When she became Britain’s premier in July, much was said of how Theresa May had been Margaret Thatcher’s rival for the job and how similar – and different – the new Conservative Party leader and premier was from Baroness Thatcher.
Although 30 years her junior, May was “irritated” when the Oxford University undergraduate learned Thatcher had beaten her to the role as Britain’s first female premier in 1979.
May has talked about a compassionate society after Brexit yet backed grammar schools’ reintroduction. Thatcher went to a grammar school herself.
But May has so far led without the same vision and purpose that Thatcher managed when she was in power in the 1980s. Already May was forced into a U-Turn on the decision to approve Hinkley Point C nuclear power station after days earlier ordering a suspension of the application pending further review of the Somerset scheme.
May has also struggled to keep discipline and a single voice in government. Her Brexit minister David Davis this week roiled markets with his zealous insistence that Brexit will come what may and his impatience to proceed without delay can – ironically – only play into the hands of foreign powers such as France which stand to gain should Britain negotiate too early with a weakened pound.
The Prime Minister had to intervene on Wednesday to restore some support for sterling – nursing a 168-year low on a trade-weighted basis against major currencies – because of the zeal of Davis and others.
Was the Brexit poll backed by more than 90% of the British electorate – as much as those voting for “Remain” on Britain’s last colony, Gibraltar – one might understand the dogma of those keen to make history at any cost. Anything to impress the grandchildren.
But it was closer to a 50-50 vote. One million votes determined it, yes. But it was still a close-run thing. That means that May has to win over the scepticism of a lot of the populace if she is to make the Brexit with dignity, calm, order and without financial pain.

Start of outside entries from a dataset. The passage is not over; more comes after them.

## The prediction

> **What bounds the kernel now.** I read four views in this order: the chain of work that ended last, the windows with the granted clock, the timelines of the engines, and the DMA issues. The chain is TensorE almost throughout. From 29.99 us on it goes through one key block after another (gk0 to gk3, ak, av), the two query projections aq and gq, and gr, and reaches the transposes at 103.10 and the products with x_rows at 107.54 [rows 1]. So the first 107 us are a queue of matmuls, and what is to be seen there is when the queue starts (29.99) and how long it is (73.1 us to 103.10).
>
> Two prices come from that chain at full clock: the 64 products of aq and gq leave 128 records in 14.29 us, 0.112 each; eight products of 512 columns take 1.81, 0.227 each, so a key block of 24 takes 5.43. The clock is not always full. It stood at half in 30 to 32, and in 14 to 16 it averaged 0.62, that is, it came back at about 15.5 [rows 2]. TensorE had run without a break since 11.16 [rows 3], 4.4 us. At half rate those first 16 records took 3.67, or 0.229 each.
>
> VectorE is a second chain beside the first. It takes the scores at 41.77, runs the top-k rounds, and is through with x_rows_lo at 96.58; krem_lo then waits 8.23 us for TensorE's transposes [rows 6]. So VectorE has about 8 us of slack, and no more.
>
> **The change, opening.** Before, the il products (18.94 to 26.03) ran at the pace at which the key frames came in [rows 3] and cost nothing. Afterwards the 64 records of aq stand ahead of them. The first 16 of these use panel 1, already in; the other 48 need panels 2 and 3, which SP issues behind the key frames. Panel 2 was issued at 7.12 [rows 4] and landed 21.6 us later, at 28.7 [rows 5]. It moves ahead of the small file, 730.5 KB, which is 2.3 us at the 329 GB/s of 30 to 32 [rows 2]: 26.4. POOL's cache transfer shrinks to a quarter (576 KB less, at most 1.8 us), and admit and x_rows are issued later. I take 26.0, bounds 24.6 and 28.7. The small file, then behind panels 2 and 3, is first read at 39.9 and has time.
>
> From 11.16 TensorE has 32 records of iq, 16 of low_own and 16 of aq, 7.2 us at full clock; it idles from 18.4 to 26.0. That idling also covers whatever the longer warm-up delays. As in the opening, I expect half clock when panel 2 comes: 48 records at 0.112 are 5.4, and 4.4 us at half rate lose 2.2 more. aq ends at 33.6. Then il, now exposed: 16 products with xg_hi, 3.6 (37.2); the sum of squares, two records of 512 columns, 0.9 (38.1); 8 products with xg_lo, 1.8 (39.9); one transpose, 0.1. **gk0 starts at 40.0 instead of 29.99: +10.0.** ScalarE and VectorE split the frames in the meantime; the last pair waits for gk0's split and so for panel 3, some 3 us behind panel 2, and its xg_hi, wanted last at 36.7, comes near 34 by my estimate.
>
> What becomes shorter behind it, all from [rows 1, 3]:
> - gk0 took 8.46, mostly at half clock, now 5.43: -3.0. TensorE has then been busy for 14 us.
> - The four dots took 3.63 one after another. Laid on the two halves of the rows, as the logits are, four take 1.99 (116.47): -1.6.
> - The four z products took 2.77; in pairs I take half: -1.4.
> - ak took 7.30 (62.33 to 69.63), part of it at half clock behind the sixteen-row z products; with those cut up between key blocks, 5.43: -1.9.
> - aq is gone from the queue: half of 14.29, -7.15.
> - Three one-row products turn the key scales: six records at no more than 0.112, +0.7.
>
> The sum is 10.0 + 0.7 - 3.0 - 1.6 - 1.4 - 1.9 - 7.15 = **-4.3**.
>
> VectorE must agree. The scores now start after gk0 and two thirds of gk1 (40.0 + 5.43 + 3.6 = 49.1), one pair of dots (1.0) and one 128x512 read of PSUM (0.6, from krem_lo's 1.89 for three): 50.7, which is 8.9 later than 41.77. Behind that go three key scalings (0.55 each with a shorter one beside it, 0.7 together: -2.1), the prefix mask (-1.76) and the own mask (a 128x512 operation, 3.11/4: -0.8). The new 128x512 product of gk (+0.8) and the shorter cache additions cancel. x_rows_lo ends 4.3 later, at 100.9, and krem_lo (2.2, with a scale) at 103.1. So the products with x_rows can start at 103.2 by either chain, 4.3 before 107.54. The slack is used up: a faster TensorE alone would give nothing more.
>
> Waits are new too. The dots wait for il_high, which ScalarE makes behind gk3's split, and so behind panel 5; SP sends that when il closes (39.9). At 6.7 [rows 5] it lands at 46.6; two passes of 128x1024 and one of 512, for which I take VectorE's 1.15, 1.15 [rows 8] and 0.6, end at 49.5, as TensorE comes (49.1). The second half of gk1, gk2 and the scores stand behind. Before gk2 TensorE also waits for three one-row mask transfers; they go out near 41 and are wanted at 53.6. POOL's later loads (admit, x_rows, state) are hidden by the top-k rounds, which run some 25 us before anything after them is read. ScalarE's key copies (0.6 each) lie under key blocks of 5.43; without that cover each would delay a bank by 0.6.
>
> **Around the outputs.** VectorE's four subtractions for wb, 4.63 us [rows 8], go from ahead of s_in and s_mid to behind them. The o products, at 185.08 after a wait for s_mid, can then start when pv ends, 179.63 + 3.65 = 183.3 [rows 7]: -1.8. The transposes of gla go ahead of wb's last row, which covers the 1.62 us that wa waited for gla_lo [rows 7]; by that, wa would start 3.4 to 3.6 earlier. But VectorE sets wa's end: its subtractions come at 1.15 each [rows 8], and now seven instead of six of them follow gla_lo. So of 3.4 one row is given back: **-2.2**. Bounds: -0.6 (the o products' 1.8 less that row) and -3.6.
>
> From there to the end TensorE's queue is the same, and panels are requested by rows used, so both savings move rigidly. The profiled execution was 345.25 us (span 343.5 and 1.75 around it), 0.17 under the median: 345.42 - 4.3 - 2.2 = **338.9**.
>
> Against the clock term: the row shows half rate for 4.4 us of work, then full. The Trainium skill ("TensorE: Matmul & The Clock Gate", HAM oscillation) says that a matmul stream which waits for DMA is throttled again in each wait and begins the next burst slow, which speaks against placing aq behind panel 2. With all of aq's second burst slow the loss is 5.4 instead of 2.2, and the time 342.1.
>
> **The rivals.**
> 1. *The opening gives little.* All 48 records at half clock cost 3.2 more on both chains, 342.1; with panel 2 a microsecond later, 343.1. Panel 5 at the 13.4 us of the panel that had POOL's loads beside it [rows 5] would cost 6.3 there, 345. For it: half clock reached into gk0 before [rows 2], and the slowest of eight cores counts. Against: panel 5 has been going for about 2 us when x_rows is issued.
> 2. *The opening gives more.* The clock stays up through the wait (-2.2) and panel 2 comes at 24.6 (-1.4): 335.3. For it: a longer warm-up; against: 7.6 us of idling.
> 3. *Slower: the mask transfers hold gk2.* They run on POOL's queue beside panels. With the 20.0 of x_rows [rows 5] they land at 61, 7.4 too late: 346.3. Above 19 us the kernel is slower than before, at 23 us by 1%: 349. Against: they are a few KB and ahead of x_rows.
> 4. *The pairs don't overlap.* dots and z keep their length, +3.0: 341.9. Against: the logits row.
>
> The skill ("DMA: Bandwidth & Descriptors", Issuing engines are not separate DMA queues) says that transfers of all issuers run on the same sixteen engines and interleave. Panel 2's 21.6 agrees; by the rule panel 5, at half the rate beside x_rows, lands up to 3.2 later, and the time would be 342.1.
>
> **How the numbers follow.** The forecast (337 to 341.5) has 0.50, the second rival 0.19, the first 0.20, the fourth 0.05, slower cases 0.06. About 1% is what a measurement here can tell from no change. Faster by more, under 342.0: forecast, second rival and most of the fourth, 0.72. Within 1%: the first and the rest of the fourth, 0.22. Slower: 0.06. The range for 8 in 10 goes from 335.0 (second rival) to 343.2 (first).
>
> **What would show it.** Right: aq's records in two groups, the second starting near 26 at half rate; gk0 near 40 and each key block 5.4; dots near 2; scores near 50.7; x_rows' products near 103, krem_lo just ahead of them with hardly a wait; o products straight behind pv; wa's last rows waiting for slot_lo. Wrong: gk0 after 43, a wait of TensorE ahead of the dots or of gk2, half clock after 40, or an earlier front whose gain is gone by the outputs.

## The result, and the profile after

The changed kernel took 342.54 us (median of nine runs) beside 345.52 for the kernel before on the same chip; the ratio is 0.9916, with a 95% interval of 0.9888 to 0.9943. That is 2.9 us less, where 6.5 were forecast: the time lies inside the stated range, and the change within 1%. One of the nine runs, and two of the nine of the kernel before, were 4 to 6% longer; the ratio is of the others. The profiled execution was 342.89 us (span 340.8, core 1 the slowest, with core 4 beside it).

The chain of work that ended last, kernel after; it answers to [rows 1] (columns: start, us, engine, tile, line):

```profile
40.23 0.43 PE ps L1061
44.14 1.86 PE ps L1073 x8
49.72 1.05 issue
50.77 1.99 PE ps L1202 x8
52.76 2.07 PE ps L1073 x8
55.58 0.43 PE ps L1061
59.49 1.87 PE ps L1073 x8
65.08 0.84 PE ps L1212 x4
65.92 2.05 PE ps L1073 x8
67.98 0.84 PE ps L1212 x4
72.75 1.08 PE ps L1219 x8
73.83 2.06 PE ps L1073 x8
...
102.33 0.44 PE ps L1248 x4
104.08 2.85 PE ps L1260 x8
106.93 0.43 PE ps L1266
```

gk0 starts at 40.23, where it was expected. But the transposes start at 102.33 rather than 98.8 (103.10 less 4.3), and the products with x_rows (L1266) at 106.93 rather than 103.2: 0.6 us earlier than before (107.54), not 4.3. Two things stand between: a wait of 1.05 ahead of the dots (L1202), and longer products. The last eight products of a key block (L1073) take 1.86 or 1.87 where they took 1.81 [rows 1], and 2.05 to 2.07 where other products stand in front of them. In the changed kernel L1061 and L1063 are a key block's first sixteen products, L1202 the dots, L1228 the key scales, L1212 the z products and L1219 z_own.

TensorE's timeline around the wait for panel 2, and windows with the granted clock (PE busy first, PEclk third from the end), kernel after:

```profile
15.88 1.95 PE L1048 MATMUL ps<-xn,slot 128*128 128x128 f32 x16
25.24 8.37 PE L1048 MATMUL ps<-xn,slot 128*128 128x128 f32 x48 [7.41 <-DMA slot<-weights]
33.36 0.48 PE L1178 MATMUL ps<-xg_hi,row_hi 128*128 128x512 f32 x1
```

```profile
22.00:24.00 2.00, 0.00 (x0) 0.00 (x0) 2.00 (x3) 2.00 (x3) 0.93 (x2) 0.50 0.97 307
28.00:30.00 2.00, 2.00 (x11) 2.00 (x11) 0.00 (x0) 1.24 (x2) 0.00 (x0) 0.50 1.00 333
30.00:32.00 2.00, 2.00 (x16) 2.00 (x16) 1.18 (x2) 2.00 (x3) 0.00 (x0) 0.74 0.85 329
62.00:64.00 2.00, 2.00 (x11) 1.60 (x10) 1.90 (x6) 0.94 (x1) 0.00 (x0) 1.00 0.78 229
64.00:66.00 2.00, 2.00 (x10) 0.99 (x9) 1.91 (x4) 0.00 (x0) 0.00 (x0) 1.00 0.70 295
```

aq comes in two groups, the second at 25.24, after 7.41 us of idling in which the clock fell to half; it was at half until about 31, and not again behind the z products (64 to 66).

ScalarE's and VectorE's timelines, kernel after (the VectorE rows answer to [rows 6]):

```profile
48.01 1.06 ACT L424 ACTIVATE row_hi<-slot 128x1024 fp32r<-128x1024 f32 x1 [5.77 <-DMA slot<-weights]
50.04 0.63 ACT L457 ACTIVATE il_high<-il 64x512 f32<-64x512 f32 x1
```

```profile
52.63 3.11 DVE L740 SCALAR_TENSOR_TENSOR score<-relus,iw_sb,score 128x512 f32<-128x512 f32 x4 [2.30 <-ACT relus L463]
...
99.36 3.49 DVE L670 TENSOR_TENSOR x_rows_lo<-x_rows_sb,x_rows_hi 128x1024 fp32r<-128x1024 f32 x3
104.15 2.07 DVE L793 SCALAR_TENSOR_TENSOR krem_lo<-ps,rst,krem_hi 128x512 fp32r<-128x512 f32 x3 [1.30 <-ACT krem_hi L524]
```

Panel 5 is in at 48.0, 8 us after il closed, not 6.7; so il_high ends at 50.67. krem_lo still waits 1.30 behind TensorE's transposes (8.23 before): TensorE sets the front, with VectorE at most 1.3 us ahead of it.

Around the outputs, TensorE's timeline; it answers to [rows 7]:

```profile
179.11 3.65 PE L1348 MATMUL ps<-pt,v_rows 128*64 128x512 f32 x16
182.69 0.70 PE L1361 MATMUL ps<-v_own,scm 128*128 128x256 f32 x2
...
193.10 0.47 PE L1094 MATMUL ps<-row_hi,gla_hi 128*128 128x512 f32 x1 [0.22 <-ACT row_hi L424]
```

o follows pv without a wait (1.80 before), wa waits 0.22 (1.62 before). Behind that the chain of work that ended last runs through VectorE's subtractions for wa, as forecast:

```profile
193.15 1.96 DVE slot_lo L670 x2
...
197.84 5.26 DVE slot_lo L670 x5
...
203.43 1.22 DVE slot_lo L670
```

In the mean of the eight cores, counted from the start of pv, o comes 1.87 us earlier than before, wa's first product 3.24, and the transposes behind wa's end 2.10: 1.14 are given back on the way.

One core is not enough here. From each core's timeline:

So far she has not had the courage of Thatcher to tell the voters that they need to be patient and that exiting Europe may not be wise. No referendum is binding and frankly, whatever is decided with Brussels, the fact remains we are living in a more and more globalised world. What clubs we belong to may be irrelevant to our livelihoods, so Brexit might, on that basis, be a costly folly and delusion.
A day doesn’t pass that some expert or official data point to the losses we would endure from Brexit. But the fact is none of this was laid out before the June referendum. Shame.
As it is, we now face a situation where even if the principle of Brexit is noble and sound, we might have politicians who either misjudge and land us a raw deal, or prevaricate so long they are unable to complete the task before the next General Election in 2020.
If May triggers Article 50 by the end of March 2017 it means we would quit the European bloc by March 2019.
She is acutely aware that we must regain the strength of sterling before the trigger and ensure that we are in as powerful a position to negotiate as is feasible.
But is May an Iron Lady? Time will tell. But the number of U-Turns or panic statements to restore market order do not bode well for the long-term.
One example is the re-privatisation of Lloyds Bank, now Britain’s biggest mortgage lender.
Broker Hargreaves Lansdown wrote to the UK government this week to protest about the potential exclusion of retail investors from the sale of its remaining stake in Lloyds Banking Group.
UK Financial Investments Limited, which manages the government’s stake in the bailed-out bank, said on Friday it would look at selling stock to institutional investors over the next 12 months.
But it recommended scrapping plans to sell off some shares via a discounted offer to the general public, a decision Hargreaves branded “disgraceful and patronising”.
Hargreaves have a point. Taxpayers bailed out and saved the skins of many banking institutions, Lloyds among them. It is only fitting, the broker says, that they be given a chance to celebrate in the success story which is the turned around Lloyds.
But it goes further. A private share scheme would also bring back the rosiest memories we have of the privatisations under Thatcher.
“Tell Sid”, and the BT sale are but two examples that sowed a share-owning democracy culture for 25 years until it was shattered during the financial crisis of 2008.
But it would be unfair to remark that this vote-winning vision was all Thatcher’s idea or that she had that concept when she drafted the Conservative Party manifesto with Keith Joseph in 1978-79.
The very first privatisations until 1982 – Amersham International, Enterprise Oil, Jaguar Motors – were all sold quickly to institutions.
While the first two had high-risk ventures and needed much development capital, Jaguar was already back in profit when it was sold in 1982. Similarly, British Airways was turning profitable under Lord King when it was sold the same year.
So it was nothing much to do with funding that swayed the government of the day to sell it whole to institutional investors.
It was only after 1983 that the Conservative government realised that on top of Right To Buy council homes it could benefit electorally to offer shares to the general public of state enterprises it planned to sell off. British Telecom was the first such experiment in 1984 – and it was a hit. More followed.
So is the government now being urged to forget private investors solely because of nervousness that following the 2008 financial crisis they won’t buy shares? If that was the case only institutions would have been allowed to buy into Royal Mail two years ago.
It smacks of a lack of vision on the part of the government and its advisers. The risks around Lloyds are perhaps just a dress rehearsal for the much wider implications of getting Brexit wrong.